IL MYANMAR “SCOPRE” IL CONTAGIO

Il Myanmar (già Birmania) scopre il coronavirus, con tre casi registrati dal 23 marzo dopo che varie fonti avevano indicato l’individuazione di almeno un cittadino cinese positivo già a fine gennaio. Da allora, però i segnali del contagio erano stati limitati alla chiusura della maggior parte dei posti di frontiera terrestri e a un filtro sempre più stretto ai voli in arrivo. Fino all’annuncio, la settimana scorsa della quarantena obbligatoria per passeggeri provenienti da 14 paesi, misura incrementata il 25 marzo con la decisione di imporre 14 giorni di isolamento per tutti – birmani e stranieri – autorizzati a sbarcare nei soli aeroporti di Yangon, Mandalay e la capitale Naypyitaw.

Il paese è però tutt’altro che sigillato e questo vale per le decine di migliaia di birmani emigrati per lavoro all’estero, a partire da quelli nella confinante Thailandia che cercano di rientrare prima che Bangkok dichiari il blocco totale, ma anche i cinesi, a cui si deve il maggior flusso turistico nel paese sommato a un gran numero di imprenditori, commercianti, consulenti e specialisti impegnati nella costruzione di infrastrutture.

Da sempre il rapporto tra il Myanmar e il vicino cinese è intenso e, sino alla fine del regime nel 2011, sostenuto dall’apparato militare che ancora oggi, nonostante il consolidamento di istituzioni democratiche con un ruolo essenziale garantito alla Premio Nobel per la Pace Aung San Suu Kyi e alla sua Lega nazionale per la democrazia, conservano ministeri chiave, come quelli delle Risorse naturali e delle Frontiere, che garantiscono forti benefici economici e il controllo di aree strategiche.

In questo panorama si situa la difficile situazione del Nord-Ovest birmano.
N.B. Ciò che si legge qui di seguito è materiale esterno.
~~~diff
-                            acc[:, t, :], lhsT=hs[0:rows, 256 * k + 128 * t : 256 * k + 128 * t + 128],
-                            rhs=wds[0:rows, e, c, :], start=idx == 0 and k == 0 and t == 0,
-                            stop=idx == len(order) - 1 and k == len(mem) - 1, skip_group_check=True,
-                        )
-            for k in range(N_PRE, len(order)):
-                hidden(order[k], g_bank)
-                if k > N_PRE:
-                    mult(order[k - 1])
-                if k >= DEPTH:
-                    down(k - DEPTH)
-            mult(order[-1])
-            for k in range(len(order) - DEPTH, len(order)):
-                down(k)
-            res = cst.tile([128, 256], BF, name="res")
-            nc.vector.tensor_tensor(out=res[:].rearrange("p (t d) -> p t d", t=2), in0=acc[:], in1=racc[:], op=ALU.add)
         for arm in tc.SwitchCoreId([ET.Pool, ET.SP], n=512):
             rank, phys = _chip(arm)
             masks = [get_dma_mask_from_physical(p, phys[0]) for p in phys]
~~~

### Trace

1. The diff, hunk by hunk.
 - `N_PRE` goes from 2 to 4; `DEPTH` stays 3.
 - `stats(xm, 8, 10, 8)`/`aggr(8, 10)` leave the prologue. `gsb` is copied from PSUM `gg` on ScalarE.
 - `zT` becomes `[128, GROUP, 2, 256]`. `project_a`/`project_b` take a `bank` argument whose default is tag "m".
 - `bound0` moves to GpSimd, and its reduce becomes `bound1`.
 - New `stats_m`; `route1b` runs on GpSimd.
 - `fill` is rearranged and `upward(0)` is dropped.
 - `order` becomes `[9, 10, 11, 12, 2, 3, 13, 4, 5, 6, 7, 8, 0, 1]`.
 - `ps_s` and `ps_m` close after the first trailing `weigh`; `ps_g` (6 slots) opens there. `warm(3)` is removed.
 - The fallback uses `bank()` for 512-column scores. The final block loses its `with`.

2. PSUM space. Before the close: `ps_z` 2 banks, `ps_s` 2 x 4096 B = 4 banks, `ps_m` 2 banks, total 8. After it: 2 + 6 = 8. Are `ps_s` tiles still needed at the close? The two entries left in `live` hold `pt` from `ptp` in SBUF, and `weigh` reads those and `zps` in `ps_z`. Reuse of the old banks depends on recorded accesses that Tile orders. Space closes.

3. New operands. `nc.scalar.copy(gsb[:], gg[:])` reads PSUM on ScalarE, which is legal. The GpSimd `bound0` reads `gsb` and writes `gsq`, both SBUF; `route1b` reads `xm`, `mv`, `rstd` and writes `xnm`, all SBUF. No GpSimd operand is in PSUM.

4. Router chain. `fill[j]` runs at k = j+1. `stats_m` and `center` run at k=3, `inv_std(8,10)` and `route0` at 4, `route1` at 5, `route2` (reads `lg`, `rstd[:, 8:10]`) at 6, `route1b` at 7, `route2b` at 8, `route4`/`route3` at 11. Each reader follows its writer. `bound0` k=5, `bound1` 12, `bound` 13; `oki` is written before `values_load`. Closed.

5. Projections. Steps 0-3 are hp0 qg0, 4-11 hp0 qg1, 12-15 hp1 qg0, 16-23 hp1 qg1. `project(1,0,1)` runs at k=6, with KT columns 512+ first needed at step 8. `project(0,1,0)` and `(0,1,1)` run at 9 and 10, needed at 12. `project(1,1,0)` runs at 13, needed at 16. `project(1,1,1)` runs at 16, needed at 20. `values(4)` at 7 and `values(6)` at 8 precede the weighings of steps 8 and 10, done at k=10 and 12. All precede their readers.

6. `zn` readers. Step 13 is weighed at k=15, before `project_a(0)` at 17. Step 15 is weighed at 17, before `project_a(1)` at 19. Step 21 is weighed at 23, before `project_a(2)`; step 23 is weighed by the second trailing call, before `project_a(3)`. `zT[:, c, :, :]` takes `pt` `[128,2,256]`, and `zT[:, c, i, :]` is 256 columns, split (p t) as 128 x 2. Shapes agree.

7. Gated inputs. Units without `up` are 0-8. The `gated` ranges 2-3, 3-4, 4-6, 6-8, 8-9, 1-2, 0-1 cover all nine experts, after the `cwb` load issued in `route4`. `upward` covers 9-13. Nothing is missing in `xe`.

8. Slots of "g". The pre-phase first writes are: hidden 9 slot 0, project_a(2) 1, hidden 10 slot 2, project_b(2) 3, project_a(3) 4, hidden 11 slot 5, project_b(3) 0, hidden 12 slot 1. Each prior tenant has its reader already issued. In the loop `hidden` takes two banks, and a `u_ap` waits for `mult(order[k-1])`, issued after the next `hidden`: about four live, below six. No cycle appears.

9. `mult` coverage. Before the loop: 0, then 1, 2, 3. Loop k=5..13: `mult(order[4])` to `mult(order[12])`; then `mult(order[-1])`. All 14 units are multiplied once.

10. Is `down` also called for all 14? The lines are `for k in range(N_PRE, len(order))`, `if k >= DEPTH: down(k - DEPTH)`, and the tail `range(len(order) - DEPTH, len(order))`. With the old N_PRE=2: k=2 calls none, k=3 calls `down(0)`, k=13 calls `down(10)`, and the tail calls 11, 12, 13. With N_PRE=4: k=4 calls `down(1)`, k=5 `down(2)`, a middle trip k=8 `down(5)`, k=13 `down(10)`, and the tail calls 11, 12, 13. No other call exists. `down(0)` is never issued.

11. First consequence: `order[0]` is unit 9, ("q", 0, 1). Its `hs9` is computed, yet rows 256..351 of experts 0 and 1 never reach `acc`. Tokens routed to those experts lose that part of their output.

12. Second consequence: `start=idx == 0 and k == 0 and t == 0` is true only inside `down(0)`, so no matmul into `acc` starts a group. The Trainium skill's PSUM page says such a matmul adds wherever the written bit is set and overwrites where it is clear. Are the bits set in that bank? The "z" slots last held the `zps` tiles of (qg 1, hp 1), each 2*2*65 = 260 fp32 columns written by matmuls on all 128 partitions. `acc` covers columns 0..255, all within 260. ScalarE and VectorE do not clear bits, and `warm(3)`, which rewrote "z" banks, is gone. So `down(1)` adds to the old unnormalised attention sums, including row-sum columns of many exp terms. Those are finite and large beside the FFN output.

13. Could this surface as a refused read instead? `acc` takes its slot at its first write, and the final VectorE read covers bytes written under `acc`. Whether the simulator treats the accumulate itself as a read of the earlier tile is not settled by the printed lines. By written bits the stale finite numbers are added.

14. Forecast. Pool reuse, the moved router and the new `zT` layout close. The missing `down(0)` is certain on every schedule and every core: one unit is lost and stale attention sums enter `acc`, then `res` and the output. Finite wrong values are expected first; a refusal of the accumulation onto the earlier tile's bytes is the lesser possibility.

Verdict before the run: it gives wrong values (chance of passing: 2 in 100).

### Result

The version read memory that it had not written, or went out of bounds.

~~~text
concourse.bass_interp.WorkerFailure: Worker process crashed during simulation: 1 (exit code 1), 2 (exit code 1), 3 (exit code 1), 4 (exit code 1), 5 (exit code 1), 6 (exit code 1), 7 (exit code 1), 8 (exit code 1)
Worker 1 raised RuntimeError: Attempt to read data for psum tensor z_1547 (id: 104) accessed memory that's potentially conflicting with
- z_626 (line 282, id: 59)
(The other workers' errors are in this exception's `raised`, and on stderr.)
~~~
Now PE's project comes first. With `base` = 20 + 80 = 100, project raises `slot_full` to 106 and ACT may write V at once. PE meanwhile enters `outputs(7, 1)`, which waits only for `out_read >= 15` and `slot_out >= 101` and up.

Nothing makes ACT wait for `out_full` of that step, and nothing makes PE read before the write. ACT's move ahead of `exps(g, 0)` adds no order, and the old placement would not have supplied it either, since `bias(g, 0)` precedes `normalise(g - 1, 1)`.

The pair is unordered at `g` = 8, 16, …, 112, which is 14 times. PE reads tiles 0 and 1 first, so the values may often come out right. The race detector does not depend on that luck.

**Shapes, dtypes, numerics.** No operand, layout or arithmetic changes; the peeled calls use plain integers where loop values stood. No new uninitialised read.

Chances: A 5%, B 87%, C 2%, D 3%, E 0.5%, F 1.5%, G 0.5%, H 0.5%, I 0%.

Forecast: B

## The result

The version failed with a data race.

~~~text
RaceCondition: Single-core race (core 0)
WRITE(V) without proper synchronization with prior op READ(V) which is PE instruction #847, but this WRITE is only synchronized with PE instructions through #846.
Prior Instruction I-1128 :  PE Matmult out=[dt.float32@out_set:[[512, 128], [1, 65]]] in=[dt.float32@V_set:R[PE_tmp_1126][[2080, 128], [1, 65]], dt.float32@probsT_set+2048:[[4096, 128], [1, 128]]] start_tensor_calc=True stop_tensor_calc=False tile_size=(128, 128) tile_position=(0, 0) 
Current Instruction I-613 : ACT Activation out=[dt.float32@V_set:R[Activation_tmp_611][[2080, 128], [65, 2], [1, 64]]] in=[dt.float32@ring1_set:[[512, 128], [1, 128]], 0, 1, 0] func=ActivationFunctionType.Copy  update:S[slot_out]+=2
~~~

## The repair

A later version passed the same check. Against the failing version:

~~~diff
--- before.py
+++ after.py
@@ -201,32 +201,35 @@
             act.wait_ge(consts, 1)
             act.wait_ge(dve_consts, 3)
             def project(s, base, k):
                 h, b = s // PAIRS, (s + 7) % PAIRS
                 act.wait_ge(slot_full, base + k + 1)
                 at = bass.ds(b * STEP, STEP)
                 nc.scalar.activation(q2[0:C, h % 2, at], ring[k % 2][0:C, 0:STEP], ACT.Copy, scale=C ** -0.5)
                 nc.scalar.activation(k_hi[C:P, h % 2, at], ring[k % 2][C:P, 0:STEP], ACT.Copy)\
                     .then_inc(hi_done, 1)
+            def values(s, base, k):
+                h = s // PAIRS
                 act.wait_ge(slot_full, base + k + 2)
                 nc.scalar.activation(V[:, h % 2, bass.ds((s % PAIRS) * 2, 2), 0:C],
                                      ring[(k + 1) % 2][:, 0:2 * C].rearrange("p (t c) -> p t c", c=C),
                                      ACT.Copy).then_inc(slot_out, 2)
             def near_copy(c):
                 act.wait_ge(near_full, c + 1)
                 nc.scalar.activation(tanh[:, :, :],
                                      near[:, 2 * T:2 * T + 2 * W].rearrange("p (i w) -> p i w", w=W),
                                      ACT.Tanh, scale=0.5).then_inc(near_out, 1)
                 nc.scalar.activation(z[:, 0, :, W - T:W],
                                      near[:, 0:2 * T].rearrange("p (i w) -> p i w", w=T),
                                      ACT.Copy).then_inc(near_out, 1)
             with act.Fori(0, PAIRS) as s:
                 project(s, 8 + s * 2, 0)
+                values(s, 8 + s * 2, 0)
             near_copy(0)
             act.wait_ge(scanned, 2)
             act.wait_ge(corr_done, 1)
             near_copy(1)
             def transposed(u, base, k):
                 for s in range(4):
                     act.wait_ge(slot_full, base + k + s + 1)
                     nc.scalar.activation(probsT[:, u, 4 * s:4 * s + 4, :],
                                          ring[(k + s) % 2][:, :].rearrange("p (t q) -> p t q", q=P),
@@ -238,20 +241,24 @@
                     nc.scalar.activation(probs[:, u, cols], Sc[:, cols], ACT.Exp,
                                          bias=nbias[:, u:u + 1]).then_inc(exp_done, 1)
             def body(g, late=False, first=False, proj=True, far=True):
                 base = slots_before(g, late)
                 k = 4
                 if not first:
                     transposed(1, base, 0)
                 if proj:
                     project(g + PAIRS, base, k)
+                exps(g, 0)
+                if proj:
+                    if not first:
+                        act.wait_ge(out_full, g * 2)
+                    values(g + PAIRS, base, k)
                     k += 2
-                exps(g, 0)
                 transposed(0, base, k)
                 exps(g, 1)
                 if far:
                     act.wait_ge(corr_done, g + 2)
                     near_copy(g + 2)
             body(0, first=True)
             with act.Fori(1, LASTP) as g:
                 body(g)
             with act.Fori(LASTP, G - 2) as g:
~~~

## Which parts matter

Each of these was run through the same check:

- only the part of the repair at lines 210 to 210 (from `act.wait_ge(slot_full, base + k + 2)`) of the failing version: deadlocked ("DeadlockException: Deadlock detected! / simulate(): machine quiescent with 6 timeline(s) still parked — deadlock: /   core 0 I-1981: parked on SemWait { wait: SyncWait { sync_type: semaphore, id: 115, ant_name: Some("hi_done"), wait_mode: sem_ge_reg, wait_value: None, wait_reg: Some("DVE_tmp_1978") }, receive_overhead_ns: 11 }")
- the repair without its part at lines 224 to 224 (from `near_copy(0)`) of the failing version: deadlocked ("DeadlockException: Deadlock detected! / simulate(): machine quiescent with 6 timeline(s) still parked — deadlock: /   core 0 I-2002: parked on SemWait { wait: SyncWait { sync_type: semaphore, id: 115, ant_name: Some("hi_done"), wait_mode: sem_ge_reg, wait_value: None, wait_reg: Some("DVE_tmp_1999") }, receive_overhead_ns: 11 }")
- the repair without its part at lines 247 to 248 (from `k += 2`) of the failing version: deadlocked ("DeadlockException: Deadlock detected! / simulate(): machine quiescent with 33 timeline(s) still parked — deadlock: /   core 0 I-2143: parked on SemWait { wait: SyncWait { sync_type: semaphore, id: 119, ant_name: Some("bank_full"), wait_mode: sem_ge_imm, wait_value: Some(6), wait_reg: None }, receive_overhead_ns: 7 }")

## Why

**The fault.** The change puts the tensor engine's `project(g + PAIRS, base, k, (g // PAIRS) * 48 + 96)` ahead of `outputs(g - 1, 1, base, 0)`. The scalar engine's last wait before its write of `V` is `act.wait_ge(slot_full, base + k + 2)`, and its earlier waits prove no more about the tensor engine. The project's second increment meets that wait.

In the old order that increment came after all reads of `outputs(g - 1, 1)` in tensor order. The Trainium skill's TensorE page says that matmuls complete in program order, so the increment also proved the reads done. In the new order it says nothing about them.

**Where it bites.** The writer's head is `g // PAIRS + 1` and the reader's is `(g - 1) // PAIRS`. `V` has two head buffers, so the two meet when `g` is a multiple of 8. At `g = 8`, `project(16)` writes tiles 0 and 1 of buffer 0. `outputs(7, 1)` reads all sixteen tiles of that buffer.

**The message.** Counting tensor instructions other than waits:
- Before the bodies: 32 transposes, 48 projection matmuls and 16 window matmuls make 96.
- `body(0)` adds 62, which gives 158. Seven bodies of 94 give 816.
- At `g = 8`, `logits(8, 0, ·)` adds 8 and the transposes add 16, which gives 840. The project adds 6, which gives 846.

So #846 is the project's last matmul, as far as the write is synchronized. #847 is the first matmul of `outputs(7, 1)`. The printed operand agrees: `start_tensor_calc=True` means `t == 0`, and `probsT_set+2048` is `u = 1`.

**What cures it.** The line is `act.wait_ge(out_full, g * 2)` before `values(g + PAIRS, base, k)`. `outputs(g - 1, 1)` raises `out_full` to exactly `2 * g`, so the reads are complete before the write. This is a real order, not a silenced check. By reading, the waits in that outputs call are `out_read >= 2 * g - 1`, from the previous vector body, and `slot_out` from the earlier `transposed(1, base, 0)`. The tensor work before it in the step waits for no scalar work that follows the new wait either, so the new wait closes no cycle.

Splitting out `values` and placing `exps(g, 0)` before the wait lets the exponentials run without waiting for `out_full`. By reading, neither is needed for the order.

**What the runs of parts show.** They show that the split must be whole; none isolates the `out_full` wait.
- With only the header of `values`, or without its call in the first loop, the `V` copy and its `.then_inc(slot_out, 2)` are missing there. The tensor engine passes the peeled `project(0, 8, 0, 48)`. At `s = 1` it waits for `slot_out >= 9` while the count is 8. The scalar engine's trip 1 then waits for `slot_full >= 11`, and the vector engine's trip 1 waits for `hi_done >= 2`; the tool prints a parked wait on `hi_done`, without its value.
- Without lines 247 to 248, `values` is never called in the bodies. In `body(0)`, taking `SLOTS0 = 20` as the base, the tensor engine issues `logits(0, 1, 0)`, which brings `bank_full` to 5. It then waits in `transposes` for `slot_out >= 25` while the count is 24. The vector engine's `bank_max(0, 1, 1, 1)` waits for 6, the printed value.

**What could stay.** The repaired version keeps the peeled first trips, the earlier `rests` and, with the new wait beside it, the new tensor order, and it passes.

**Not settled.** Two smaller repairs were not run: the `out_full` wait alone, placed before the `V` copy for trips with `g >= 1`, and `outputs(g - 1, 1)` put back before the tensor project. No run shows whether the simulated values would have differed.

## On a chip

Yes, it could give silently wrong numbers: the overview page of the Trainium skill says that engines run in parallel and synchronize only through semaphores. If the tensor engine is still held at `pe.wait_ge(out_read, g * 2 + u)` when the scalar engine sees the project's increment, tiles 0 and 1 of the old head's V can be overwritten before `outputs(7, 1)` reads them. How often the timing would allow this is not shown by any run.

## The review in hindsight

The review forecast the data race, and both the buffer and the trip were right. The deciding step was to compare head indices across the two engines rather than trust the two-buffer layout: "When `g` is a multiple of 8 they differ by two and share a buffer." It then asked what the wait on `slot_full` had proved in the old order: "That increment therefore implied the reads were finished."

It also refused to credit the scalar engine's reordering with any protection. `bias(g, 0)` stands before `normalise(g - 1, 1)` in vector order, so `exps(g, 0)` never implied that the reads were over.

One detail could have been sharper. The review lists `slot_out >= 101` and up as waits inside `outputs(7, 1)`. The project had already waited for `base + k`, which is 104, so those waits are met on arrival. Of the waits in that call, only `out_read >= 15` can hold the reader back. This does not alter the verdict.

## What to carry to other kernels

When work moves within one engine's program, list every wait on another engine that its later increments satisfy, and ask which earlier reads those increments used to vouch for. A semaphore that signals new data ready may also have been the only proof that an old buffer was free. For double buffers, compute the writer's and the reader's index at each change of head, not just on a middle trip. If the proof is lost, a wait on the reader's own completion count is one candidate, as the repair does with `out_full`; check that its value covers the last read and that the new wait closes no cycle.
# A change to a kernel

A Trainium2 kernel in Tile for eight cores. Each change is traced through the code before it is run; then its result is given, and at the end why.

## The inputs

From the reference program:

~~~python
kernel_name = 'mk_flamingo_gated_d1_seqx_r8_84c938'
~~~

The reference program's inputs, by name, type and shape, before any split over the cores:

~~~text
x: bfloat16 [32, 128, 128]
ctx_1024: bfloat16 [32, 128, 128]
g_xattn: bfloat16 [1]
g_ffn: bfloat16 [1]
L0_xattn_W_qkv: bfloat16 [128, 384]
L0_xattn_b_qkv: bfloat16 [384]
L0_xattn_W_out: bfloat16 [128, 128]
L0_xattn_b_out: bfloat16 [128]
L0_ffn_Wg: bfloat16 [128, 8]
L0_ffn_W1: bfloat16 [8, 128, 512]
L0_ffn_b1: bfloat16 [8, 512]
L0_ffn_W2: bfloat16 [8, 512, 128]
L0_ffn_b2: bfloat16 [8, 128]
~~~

Ieri l’organizzazione non governativa Fortify Rights (FR) ha chiesto al governo la fine immediata di ogni restrizione all’uso di Internet negli stati Rakhine e Chin, svuotato il primo dell’etnia musulmana Rohingya da operazioni militari che la comunità internazionale ha denunciato come “genocidio” e il secondo che è campo di battaglia tra esercito e milizie etniche. Militarizzazione e censura impedirebbero, secondo FR, un’efficace azione preventiva e di cura in caso di epidemia conclamata.